Маша чудесно играла на фортепьяно, читала Гете и Шиллера в оригинале, любила Лермонтова, обладала легкой походкой и безупречным вкусом (спустя 30 лет Леонтьев еще помнил ее «кашемировое платье, клетчатое, малиновое и vert-pomme[142 - Цвета зеленого яблока (франц.)] и черный, длинный бархатный cache-peigne[143 - Прическа из длинных волос (франц.)]») – всего этого было достаточно, чтобы вскружить Леонтьеву голову. Видимо, и Маше молодой врач немного нравился, – в противном случае, Леонтьев вряд ли бы стал к ней свататься. Сватовство, состоявшееся весной 1857 года, закончилось неудачей. Маша была светской барышней, и Леонтьев в одолженной у Шатилова порыжевшей дубленке не казался ей подходящим на роль избранника. Но Леонтьев не слишком переживал из-за полученного отказа: этот роман был легким, придающим полноту жизни – не более того. Не будь у Маши 25 тысяч приданого и нескольких поместий, Леонтьев вряд ли сделал бы девушке предложение…
О том, что влюбленность не была серьезной, свидетельствует то, что Леонтьев не забывал тогда и Лизы – время от времени он навещал ее в Феодосии. «В 70-ти верстах от Шатиловых на берегу бушующего моря, в тени огромных генуэзских башен, – вспоминал Леонтьев, – молодая, страстная, простодушная любовница, к которой несколько раз в зиму возил меня сам Шатилов, говоря: «allons a Cythere» или «Rien qu’un petit tour a Paphos»[144 - «Поедем на остров Цитеру»; «небольшая поездка в Пафос» (франц.)], и когда вдали на краю степи показывались в одном месте темносиние высоты тех гор, за которыми жила моя безграмотная, наивная и пламенная наложница, – он декламировал: «C’est la que Rose respire… C’est le pays des amours… C’est le pays des amours…[145 - «Здесь благоухает Роза… Это страна любви… Это страна любви…» (франц.)]»[146 - Леонтьев К. Н. Моя литературная судьба. (1874-1875). P. 72.]

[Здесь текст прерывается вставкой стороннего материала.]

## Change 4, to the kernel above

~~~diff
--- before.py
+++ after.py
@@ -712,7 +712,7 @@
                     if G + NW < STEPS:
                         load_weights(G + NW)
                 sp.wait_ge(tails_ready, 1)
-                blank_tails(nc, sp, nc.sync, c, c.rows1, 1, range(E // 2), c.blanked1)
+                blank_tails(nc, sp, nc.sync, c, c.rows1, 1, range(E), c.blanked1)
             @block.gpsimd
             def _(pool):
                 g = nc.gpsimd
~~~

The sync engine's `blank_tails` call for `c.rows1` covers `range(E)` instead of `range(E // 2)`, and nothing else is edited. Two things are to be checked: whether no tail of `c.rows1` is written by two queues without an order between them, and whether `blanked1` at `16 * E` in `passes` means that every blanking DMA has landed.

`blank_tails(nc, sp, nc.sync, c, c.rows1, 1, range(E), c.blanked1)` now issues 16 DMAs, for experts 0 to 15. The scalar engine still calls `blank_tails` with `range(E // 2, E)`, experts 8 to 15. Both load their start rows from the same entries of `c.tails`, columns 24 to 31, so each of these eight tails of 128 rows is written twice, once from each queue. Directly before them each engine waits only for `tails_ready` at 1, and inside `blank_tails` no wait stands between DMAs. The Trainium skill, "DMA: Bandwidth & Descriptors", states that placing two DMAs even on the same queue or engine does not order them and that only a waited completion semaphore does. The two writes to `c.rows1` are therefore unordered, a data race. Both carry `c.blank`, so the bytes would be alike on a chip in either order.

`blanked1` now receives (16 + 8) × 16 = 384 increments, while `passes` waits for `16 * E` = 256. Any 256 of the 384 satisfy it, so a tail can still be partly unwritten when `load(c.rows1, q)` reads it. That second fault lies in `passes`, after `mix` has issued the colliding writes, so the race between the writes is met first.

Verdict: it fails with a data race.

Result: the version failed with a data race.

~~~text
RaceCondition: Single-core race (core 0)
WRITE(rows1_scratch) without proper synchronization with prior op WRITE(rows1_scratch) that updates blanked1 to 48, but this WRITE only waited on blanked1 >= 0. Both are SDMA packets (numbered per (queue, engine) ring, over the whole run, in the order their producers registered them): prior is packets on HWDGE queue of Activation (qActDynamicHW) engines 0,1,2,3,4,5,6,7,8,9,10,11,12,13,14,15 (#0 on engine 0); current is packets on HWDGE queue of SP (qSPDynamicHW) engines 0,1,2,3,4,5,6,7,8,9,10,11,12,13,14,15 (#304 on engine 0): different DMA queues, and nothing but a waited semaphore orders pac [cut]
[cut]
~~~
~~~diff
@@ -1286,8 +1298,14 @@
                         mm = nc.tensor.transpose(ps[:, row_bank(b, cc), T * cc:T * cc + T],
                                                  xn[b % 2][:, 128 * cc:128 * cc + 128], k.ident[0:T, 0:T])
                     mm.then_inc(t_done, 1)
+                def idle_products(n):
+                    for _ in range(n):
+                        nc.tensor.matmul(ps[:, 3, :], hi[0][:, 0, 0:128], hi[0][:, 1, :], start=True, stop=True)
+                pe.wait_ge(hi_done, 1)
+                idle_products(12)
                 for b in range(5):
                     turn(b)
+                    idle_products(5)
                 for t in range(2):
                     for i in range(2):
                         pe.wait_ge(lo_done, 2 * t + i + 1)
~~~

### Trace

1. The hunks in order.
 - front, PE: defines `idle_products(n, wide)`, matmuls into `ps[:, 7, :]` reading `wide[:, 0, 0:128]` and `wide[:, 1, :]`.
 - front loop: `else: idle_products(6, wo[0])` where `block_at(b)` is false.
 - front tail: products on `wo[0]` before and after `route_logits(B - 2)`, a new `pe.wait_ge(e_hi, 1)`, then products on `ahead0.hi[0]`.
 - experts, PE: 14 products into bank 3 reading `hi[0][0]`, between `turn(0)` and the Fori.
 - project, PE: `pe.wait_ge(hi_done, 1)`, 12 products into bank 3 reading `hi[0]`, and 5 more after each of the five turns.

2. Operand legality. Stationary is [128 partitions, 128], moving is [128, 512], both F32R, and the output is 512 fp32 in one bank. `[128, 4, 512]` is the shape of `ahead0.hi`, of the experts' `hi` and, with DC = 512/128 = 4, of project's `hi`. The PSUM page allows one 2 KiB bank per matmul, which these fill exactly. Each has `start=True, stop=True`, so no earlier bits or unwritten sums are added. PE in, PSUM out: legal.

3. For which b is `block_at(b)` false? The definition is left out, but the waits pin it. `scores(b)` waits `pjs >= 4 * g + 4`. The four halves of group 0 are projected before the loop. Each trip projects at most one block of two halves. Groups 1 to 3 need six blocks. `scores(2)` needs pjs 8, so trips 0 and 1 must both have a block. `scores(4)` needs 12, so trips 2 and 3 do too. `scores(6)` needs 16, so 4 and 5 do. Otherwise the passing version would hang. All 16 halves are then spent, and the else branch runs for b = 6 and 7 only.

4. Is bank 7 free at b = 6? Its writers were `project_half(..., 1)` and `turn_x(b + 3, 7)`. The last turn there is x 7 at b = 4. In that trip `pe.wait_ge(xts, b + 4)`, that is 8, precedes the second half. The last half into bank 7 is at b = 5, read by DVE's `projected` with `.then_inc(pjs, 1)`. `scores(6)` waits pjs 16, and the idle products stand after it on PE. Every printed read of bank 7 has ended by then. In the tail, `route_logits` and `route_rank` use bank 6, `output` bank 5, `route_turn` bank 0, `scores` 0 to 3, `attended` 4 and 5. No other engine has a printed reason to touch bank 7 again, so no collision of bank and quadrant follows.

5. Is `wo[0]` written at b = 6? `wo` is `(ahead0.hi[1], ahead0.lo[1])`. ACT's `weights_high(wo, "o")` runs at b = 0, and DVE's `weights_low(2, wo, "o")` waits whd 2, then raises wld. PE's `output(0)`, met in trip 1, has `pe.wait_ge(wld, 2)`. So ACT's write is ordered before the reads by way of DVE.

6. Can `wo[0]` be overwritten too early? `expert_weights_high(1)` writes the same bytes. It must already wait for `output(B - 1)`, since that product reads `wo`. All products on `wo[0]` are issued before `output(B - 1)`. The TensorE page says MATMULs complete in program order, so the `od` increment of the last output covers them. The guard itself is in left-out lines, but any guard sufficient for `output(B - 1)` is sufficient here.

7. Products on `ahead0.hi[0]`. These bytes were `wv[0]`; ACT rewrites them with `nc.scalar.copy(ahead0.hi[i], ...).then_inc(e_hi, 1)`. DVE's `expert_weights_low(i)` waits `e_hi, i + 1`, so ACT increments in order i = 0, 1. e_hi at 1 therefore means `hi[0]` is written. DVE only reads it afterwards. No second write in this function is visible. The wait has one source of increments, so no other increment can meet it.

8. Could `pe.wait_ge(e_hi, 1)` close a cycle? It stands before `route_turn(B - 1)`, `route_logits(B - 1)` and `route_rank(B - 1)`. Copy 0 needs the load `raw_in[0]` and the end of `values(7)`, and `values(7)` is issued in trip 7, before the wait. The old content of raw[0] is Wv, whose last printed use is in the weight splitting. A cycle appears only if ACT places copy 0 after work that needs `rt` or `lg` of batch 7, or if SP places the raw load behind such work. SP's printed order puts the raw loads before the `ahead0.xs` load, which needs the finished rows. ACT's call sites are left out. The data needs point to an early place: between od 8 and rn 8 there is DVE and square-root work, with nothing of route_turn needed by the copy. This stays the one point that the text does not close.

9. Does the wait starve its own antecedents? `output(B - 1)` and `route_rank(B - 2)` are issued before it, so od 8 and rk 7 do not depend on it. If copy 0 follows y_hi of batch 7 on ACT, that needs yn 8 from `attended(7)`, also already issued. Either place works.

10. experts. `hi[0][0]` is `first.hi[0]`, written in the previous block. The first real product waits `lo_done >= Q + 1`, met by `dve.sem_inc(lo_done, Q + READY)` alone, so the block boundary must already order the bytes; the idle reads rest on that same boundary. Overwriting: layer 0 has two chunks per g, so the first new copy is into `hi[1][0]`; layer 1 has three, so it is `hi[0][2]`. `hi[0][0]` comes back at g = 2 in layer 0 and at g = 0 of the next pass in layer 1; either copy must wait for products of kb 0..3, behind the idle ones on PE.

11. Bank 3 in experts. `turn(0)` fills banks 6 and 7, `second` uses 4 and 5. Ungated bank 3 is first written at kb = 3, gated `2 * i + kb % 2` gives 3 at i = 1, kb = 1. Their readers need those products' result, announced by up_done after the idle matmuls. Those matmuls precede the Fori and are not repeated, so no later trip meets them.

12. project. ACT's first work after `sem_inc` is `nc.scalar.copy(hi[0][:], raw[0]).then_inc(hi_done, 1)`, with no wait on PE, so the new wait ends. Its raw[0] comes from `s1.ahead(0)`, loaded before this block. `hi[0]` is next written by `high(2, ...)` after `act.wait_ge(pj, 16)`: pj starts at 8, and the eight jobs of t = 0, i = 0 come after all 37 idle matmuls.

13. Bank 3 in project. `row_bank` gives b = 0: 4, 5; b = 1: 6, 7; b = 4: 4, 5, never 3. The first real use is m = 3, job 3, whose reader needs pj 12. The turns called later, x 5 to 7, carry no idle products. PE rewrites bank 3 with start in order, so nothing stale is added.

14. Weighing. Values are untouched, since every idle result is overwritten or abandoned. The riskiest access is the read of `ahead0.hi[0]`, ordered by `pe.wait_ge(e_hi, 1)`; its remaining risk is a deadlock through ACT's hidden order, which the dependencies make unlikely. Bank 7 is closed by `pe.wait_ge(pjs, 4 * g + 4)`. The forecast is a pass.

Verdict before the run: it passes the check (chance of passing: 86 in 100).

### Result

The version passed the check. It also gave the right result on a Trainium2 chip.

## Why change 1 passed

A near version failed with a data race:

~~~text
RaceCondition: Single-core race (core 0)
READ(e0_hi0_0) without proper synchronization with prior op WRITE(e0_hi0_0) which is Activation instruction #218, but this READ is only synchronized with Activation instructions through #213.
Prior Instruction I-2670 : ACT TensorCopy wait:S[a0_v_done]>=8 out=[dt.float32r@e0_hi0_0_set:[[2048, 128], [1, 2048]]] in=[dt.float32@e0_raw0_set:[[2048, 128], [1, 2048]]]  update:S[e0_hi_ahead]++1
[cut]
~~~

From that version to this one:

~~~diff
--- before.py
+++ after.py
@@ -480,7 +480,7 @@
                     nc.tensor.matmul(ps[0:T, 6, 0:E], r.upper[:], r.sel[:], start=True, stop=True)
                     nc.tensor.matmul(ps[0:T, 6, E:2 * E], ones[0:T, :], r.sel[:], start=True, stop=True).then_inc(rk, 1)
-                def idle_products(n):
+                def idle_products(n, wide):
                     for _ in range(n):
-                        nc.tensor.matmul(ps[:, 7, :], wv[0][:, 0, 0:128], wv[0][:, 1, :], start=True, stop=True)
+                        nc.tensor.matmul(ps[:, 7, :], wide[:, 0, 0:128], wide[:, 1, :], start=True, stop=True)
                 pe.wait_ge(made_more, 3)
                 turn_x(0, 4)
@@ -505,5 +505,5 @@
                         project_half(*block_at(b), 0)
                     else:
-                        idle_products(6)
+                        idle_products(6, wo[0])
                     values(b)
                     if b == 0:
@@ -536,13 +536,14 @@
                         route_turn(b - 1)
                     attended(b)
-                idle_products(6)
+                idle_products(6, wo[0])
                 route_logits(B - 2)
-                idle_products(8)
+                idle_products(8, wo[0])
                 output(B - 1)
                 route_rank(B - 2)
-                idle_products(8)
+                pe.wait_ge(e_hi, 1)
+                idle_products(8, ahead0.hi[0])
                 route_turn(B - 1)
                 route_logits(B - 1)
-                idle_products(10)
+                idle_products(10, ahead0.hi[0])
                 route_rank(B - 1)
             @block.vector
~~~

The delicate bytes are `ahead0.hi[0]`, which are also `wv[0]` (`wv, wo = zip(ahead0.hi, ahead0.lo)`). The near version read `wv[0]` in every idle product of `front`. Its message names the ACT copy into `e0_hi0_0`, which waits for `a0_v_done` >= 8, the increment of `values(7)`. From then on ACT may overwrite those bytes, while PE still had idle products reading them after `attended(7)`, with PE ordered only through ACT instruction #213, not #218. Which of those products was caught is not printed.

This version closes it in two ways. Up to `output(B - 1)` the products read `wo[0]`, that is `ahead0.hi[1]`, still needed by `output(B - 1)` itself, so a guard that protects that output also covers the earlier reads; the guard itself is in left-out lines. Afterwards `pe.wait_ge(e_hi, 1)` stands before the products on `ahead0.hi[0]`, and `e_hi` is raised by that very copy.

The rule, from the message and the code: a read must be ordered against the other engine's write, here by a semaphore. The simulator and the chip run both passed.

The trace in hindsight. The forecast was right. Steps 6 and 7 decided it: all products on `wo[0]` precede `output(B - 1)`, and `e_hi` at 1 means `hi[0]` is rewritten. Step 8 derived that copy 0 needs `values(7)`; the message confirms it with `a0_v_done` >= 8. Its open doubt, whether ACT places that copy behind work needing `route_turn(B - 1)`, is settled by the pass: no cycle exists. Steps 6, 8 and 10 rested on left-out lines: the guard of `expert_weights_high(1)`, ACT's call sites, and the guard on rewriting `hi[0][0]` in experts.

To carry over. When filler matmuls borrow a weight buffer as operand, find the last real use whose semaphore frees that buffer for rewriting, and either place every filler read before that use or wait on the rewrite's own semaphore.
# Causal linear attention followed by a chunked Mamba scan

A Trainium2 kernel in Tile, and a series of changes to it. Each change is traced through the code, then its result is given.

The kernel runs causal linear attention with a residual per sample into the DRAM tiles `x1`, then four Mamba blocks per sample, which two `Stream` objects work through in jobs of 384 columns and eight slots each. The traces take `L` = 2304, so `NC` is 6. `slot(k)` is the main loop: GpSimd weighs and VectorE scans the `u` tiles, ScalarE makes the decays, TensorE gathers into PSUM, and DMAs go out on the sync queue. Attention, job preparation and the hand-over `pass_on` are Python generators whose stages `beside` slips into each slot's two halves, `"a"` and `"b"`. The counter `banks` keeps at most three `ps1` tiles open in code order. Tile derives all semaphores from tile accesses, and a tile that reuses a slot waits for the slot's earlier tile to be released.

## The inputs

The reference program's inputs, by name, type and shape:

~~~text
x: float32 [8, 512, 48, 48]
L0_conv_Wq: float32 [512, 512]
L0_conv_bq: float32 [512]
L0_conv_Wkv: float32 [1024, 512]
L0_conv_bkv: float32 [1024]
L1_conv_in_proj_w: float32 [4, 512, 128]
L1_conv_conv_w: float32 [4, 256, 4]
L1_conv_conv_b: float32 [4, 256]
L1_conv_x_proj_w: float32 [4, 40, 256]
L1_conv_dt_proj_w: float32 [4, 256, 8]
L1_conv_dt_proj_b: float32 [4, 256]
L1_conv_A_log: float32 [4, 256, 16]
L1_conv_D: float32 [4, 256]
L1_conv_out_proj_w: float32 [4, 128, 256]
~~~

Летом 1857 года Леонтьев, так и не получивший еще бумаг об отставке, вернулся из отпуска в феодосийский госпиталь. А 10 августа 1857 года бумаги наконец-то пришли, – Леонтьев был уволен с военной службы. В Москву он собрался только поздней осенью, – причины задержки были все те же: отсутствие денег и Лиза. Но когда настал, наконец, час возвращения на родину, Леонтьев описывал его так: «Другие доктора возвращались с войны, нажившись от воровства и экономии; – я возвращался зимою, без денег, без вещей, без шубы, без крестов и чинов»[147 - Леонтьев К. Н. Моя литературная судьба. С. 69.].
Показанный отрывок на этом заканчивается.